Given the function: $$f(x) = x^2 + 4kx + (3 + 11k),$$ where $k$ is a constant - Edexcel - A-Level Maths Pure - Question 2 - 2010 - Paper 2

Given the condition that the equation $f(x) = 0$ has no real roots, we consider the discriminant of the quadratic equation:

$D = b^2 - 4ac$

Here, $a = 1$, $b = 4k$, and $c = 3 + 11k$.

Thus, we have:

$D = (4k)^2 - 4(1)(3 + 11k)$

Setting conditions for no real roots, we require:

$D < 0$

Expanding the terms gives:

$16k^2 - 12 - 44k < 0$

This simplifies to:

$16k^2 - 44k - 12 < 0$

Using the quadratic formula to find the roots of the corresponding equation:

$k = \frac{-(-44) \pm \sqrt{(-44)^2 - 4 \cdot 16 \cdot (-12)}}{2 \cdot 16}$

Solving, we find:

$k_1 = \frac{1}{4}, \; k_2 = 3$

From the inequality $16k^2 - 44k - 12 < 0$, the possible values of $k$ are in the interval:

$\frac{1}{4} < k < 3$

Setting $k = 1$, we substitute into $f(x)$:

$f(x) = x^2 + 4(1)x + (3 + 11(1))$ $= x^2 + 4x + 14$

To find where the graph crosses the y-axis, evaluate $f(0)$:

$f(0) = 0^2 + 4(0) + 14 = 14$

Therefore, the graph crosses the y-axis at the point $(0, 14)$.
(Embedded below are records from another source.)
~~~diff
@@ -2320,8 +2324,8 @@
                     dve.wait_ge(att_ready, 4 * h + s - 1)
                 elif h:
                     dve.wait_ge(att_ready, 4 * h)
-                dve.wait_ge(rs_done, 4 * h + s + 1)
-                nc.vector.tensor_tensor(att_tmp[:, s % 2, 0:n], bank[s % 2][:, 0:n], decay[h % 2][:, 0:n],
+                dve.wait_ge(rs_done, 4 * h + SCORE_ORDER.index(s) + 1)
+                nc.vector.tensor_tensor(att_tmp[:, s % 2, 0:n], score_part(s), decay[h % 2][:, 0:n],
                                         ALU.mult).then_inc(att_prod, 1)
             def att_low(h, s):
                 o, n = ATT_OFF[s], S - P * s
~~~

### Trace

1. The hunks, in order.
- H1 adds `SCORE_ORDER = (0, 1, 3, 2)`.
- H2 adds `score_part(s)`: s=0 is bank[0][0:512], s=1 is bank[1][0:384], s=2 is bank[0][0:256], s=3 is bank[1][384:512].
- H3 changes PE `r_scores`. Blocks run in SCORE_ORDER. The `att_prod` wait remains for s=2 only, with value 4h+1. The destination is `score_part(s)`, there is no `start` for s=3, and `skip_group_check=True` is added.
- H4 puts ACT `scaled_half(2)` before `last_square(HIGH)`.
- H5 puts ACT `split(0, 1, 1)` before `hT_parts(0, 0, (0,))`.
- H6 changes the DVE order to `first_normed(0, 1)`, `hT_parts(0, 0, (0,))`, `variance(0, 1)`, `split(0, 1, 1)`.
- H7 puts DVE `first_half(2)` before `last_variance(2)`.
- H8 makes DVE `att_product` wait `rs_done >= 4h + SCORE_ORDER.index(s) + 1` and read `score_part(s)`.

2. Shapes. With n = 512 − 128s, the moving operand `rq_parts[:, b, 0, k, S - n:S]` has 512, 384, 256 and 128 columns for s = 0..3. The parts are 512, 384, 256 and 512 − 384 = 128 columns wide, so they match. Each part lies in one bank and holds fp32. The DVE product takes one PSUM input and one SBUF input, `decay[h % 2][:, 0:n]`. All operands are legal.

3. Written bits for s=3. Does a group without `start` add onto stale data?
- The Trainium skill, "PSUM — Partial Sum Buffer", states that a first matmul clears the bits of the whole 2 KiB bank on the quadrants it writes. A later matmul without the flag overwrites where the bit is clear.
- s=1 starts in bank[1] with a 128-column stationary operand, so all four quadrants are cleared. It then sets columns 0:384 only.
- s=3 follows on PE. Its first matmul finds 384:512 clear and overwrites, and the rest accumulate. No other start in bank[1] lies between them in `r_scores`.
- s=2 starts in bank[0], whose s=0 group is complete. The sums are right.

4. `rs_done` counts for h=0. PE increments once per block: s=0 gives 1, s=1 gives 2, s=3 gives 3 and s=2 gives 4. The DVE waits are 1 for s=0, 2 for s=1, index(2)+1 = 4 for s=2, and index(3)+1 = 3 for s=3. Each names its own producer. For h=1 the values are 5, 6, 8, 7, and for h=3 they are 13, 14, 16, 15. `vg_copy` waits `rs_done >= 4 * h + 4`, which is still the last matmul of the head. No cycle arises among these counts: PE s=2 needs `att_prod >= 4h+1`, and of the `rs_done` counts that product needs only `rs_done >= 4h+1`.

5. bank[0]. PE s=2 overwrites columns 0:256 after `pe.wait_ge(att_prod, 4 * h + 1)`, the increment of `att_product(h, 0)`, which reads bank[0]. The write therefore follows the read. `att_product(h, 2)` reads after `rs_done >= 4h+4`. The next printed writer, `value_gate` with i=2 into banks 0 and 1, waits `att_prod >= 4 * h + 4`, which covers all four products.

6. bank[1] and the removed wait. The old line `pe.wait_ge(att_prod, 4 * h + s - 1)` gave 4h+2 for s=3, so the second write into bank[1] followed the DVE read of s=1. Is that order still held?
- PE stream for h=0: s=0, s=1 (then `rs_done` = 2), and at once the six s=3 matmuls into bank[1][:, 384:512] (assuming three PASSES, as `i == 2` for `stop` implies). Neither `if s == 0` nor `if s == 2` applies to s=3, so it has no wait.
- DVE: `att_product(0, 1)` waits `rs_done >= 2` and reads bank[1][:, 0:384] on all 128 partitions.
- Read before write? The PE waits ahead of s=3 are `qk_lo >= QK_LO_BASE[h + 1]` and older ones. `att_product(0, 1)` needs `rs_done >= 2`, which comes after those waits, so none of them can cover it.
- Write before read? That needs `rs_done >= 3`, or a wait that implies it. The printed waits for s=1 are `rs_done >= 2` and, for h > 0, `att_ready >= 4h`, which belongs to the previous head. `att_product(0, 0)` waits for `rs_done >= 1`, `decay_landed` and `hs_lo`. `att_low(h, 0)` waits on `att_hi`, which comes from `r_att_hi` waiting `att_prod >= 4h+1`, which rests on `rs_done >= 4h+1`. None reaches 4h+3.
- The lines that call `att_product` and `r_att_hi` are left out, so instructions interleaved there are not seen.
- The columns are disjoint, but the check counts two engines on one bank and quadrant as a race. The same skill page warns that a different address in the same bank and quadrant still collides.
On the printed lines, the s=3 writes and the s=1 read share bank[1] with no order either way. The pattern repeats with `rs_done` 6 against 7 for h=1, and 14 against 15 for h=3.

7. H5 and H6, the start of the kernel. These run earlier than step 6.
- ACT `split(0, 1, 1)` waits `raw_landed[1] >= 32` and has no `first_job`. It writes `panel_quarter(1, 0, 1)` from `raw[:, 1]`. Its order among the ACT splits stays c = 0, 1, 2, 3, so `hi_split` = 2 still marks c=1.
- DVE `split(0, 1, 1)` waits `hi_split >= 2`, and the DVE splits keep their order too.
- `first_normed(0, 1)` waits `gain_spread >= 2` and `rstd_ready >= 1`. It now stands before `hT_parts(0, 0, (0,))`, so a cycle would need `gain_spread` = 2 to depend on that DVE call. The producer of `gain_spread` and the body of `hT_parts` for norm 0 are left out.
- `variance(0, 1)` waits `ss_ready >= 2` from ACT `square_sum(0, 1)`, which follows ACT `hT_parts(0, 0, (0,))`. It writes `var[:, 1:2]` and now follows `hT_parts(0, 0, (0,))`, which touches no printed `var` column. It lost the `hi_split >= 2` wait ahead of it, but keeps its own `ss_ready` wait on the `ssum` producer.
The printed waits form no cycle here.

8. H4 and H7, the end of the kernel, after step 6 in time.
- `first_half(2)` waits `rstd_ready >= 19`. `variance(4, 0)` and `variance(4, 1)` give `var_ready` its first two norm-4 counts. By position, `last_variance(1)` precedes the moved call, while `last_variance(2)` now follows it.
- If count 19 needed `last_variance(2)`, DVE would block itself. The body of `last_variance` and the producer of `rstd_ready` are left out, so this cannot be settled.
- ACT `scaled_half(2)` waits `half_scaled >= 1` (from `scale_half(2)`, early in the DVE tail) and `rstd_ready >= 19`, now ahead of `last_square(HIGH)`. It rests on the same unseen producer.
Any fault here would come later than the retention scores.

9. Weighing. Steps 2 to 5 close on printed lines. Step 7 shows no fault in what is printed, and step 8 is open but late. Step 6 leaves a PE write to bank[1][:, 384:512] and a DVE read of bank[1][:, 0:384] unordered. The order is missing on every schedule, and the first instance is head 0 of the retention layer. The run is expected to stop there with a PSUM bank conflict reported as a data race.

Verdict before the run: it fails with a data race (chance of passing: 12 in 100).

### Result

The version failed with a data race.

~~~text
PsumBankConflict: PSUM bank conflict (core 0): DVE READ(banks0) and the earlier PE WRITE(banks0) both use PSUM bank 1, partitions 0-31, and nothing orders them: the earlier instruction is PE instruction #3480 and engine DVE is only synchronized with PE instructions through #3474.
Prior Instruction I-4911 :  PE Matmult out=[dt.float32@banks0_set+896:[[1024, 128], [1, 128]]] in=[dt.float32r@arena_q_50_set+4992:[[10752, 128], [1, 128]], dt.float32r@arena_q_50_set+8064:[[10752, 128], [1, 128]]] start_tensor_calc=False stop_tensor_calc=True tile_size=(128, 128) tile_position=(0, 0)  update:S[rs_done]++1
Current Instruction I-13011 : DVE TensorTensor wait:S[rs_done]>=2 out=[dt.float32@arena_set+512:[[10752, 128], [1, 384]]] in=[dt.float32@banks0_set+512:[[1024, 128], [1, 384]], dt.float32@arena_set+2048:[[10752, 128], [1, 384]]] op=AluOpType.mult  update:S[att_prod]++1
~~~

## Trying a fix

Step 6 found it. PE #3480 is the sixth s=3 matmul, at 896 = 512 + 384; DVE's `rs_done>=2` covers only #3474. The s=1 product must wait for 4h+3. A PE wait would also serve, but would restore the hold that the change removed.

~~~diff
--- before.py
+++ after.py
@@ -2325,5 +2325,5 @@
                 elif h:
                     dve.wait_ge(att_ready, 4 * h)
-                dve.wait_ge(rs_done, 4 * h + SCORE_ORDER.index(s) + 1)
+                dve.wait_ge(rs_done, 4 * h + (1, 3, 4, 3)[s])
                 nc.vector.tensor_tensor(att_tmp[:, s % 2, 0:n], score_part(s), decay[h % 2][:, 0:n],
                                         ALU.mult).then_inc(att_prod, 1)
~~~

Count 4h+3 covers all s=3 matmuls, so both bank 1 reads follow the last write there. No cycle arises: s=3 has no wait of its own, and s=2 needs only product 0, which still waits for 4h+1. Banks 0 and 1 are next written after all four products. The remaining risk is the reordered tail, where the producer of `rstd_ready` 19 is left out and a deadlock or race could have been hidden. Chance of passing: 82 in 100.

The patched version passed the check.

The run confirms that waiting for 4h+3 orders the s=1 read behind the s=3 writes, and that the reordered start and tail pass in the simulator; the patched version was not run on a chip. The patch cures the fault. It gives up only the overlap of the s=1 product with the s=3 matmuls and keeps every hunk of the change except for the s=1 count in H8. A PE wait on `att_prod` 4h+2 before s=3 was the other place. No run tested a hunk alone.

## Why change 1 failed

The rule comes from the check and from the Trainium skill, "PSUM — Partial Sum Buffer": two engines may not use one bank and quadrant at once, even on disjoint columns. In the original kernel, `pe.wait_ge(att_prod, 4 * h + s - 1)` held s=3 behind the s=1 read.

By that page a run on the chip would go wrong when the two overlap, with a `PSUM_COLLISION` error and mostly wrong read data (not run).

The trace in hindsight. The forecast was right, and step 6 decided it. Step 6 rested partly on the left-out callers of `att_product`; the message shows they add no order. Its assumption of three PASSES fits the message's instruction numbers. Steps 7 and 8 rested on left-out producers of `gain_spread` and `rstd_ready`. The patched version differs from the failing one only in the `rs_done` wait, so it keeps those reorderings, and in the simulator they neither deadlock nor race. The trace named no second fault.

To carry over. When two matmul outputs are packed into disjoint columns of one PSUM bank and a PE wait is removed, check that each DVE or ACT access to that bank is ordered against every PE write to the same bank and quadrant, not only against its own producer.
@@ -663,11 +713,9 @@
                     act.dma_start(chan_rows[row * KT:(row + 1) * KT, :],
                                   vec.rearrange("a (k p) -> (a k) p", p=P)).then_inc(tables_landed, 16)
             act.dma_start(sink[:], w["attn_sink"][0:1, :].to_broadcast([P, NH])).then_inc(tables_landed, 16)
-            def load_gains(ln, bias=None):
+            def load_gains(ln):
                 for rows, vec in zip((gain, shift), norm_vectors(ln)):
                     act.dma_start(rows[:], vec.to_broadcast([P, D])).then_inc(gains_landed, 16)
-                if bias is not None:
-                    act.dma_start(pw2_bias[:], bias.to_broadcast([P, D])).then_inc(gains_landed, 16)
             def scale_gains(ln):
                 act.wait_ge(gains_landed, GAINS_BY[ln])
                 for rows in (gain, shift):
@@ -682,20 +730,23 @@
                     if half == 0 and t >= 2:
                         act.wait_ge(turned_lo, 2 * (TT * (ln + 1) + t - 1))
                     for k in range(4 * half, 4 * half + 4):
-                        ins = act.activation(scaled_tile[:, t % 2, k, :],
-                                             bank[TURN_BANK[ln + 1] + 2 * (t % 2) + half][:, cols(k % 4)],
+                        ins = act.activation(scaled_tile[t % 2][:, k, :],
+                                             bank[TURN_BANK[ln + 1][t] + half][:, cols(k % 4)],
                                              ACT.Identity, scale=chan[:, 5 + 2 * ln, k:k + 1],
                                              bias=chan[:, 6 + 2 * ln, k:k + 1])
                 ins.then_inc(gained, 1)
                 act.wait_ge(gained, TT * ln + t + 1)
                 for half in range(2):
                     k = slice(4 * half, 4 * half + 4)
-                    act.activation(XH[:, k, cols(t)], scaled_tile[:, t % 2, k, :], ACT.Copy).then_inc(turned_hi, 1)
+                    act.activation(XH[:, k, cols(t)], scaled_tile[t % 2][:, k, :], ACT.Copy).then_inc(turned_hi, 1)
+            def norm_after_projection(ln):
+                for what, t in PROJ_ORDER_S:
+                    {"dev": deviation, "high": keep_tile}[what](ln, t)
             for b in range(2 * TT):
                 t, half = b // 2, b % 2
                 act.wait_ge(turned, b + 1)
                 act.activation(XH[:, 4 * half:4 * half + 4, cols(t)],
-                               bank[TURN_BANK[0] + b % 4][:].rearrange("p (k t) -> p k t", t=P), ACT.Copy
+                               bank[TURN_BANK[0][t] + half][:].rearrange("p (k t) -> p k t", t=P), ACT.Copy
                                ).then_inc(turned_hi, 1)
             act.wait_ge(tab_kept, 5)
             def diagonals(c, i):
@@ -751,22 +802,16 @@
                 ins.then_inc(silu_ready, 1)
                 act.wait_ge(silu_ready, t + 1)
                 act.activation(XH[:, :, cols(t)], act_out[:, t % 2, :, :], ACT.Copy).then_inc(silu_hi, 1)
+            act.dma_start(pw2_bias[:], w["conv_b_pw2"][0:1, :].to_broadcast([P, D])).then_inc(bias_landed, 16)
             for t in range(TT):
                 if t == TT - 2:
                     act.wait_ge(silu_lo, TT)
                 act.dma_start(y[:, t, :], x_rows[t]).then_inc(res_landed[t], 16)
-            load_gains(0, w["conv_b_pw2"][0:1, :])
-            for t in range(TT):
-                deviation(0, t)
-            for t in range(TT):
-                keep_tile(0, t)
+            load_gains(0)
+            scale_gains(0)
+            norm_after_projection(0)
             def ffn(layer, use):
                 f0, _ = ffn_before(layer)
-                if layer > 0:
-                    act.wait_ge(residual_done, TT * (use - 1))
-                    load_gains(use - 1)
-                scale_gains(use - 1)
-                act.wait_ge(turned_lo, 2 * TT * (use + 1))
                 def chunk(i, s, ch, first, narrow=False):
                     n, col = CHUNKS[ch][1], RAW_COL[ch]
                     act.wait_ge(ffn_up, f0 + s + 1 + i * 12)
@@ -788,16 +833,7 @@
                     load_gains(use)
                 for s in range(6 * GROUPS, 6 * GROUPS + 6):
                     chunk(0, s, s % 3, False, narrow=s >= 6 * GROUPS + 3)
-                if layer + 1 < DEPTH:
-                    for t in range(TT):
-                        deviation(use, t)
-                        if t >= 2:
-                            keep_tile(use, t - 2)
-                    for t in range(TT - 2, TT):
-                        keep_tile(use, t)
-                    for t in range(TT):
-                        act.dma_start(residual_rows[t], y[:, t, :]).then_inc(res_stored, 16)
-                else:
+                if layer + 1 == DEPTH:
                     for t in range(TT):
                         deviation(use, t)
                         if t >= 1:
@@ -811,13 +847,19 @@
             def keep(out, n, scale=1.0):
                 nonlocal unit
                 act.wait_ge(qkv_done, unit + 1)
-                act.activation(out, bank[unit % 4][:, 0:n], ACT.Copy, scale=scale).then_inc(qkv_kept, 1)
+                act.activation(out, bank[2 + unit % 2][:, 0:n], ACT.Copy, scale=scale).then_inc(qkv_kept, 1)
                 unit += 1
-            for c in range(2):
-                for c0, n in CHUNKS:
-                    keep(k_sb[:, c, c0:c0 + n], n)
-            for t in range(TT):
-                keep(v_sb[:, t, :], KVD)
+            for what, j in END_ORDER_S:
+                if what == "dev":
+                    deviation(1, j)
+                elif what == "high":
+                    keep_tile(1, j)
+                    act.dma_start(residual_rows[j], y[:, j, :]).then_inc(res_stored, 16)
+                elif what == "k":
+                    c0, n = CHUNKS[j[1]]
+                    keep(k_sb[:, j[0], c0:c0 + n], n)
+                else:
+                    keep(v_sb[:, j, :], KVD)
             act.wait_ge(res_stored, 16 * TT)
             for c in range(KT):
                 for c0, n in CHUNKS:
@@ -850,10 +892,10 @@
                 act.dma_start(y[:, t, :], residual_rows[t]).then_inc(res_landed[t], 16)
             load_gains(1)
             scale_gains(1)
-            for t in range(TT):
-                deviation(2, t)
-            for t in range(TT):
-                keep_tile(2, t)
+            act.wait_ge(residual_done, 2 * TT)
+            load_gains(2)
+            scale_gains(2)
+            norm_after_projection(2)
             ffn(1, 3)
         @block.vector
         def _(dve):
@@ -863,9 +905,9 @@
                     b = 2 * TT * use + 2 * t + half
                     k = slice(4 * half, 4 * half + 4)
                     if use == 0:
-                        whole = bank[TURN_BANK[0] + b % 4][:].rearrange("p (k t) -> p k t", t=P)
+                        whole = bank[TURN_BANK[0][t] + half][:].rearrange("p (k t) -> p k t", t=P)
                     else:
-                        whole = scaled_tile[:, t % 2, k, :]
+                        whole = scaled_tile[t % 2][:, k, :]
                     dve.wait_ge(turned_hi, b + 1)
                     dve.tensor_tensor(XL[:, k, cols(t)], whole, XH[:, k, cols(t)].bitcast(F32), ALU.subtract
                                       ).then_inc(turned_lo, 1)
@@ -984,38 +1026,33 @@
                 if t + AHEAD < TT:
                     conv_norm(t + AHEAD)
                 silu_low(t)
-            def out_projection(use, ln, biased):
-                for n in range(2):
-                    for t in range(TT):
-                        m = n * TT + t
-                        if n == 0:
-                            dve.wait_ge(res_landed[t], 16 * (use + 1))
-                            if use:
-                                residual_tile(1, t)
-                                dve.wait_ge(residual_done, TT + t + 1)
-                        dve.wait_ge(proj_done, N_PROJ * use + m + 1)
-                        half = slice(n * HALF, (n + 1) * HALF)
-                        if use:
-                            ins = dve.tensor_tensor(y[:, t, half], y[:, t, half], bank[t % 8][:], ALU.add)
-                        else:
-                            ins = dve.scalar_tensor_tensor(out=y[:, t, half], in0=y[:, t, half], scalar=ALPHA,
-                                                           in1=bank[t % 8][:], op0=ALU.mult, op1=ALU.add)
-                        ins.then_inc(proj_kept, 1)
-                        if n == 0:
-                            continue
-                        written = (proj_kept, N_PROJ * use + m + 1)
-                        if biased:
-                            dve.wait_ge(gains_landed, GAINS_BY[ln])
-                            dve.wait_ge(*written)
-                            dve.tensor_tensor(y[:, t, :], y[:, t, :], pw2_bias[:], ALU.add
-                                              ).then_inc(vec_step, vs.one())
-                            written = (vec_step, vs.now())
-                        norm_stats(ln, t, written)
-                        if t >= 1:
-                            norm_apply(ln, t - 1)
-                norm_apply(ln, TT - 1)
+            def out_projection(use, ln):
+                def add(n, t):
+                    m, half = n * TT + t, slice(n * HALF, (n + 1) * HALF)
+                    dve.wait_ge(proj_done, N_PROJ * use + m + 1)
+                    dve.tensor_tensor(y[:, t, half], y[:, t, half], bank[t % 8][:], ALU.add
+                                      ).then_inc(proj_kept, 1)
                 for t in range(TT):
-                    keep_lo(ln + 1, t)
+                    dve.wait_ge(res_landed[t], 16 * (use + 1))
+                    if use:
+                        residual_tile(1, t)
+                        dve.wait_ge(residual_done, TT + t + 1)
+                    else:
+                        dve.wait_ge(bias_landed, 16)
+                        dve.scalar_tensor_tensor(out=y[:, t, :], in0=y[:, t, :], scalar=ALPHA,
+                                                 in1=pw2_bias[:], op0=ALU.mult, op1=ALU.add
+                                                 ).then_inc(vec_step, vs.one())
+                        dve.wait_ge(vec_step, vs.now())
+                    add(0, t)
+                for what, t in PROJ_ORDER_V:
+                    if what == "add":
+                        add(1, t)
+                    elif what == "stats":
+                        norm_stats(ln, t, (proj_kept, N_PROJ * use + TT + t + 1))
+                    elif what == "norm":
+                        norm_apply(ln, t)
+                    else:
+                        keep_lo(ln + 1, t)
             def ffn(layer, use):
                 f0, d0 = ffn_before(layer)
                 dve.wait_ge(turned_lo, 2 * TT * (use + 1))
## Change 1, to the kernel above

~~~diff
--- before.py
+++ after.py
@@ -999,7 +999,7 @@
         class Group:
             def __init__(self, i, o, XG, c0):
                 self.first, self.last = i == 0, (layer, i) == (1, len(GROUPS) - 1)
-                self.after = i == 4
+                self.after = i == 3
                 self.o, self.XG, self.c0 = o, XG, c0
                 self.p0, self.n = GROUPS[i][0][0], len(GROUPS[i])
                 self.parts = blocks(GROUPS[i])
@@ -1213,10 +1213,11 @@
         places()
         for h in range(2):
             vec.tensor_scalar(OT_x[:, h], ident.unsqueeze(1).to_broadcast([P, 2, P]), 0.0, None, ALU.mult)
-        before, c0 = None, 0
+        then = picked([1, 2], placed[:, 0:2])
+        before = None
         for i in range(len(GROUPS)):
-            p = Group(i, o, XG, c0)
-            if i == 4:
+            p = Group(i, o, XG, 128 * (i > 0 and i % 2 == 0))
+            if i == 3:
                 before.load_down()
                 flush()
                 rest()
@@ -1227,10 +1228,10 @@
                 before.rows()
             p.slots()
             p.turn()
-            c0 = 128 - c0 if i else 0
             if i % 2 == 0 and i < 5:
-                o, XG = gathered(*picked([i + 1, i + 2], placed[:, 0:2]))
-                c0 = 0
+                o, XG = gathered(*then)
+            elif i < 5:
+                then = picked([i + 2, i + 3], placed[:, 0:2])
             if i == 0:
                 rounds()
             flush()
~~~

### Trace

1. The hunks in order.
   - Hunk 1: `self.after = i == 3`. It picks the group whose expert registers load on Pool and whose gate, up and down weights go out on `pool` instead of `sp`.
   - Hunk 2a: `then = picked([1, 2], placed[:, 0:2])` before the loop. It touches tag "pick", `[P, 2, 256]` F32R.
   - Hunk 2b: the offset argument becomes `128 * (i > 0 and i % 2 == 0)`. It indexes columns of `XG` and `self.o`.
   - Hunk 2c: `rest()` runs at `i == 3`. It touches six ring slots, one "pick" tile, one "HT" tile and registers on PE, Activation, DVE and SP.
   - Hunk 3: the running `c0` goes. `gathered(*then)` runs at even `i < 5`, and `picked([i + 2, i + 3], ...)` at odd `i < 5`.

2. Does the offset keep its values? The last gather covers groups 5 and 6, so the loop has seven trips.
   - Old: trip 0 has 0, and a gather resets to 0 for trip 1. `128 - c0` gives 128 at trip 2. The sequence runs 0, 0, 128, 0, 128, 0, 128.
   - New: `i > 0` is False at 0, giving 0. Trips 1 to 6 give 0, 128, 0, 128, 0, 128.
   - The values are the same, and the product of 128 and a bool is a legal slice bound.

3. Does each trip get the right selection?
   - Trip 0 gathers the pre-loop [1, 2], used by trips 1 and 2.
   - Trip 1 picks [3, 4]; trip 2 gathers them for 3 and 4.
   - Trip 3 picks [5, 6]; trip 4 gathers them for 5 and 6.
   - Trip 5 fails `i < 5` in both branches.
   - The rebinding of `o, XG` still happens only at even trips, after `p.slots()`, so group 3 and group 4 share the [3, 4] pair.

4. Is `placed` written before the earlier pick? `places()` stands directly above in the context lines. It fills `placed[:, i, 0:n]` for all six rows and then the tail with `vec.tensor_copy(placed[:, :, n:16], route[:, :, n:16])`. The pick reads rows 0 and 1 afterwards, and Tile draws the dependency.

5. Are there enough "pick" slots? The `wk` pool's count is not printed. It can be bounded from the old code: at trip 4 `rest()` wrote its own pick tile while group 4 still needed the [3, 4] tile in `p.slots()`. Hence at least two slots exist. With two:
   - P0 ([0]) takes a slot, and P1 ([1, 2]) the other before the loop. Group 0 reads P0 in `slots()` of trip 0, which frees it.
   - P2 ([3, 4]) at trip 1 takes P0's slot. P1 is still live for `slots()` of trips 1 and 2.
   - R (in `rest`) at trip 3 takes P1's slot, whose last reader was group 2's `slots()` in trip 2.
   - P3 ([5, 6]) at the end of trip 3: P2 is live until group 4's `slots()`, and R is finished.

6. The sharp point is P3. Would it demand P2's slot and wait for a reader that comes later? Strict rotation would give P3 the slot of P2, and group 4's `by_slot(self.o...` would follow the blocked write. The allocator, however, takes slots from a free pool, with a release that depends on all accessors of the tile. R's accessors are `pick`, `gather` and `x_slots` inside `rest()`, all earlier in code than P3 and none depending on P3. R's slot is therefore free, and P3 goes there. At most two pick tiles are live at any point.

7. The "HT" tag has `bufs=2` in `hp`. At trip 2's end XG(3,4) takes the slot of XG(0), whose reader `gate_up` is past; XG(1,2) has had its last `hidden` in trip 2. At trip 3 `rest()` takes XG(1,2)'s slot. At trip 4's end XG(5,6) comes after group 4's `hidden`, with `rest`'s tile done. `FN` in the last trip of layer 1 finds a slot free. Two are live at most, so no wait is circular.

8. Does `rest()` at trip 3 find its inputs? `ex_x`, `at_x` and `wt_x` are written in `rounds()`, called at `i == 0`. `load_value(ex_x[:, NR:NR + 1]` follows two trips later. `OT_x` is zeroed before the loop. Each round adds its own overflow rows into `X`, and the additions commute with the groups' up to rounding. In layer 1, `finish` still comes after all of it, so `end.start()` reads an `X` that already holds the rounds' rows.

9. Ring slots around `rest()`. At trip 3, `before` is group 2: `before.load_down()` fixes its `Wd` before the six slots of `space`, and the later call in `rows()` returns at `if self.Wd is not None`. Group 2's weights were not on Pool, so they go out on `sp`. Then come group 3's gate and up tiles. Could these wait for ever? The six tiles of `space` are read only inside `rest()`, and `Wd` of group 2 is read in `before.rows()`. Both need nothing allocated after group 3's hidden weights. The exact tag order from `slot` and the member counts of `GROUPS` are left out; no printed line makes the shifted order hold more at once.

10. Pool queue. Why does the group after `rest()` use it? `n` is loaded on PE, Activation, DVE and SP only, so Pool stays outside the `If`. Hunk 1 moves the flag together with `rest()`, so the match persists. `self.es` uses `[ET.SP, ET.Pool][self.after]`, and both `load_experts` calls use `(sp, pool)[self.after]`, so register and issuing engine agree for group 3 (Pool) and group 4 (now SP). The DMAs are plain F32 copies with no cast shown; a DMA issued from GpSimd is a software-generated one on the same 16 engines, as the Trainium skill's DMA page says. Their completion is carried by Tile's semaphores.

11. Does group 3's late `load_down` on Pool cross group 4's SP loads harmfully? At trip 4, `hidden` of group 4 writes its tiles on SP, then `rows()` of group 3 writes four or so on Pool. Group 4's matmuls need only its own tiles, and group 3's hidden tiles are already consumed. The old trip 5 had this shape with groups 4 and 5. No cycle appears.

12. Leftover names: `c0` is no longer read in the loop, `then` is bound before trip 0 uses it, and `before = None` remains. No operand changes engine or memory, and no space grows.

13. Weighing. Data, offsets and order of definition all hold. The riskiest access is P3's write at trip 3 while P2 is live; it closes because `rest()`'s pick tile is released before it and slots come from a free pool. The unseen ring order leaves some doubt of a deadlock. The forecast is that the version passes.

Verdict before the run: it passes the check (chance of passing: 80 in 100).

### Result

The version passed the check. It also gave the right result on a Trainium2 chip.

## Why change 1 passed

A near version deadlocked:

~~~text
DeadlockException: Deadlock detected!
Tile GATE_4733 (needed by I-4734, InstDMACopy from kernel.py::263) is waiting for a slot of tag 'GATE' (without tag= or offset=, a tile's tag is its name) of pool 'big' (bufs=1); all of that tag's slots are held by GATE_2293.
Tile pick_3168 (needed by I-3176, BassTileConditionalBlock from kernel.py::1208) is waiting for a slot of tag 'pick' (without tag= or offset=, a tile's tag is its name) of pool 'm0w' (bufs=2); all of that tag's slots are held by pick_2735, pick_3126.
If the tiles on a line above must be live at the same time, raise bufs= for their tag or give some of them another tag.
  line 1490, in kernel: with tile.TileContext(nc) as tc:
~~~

To find where it crosses the x-axis, solve $f(x) = 0$:

$x^2 + 4x + 14 = 0$

Calculating the discriminant:

$D = 4^2 - 4 imes 1 imes 14 = 16 - 56 < 0$

The quadratic has no real roots, indicating it does not cross the x-axis.

The graph resembles a parabola opening upwards with a minimum point above the x-axis, as it does not intersect it.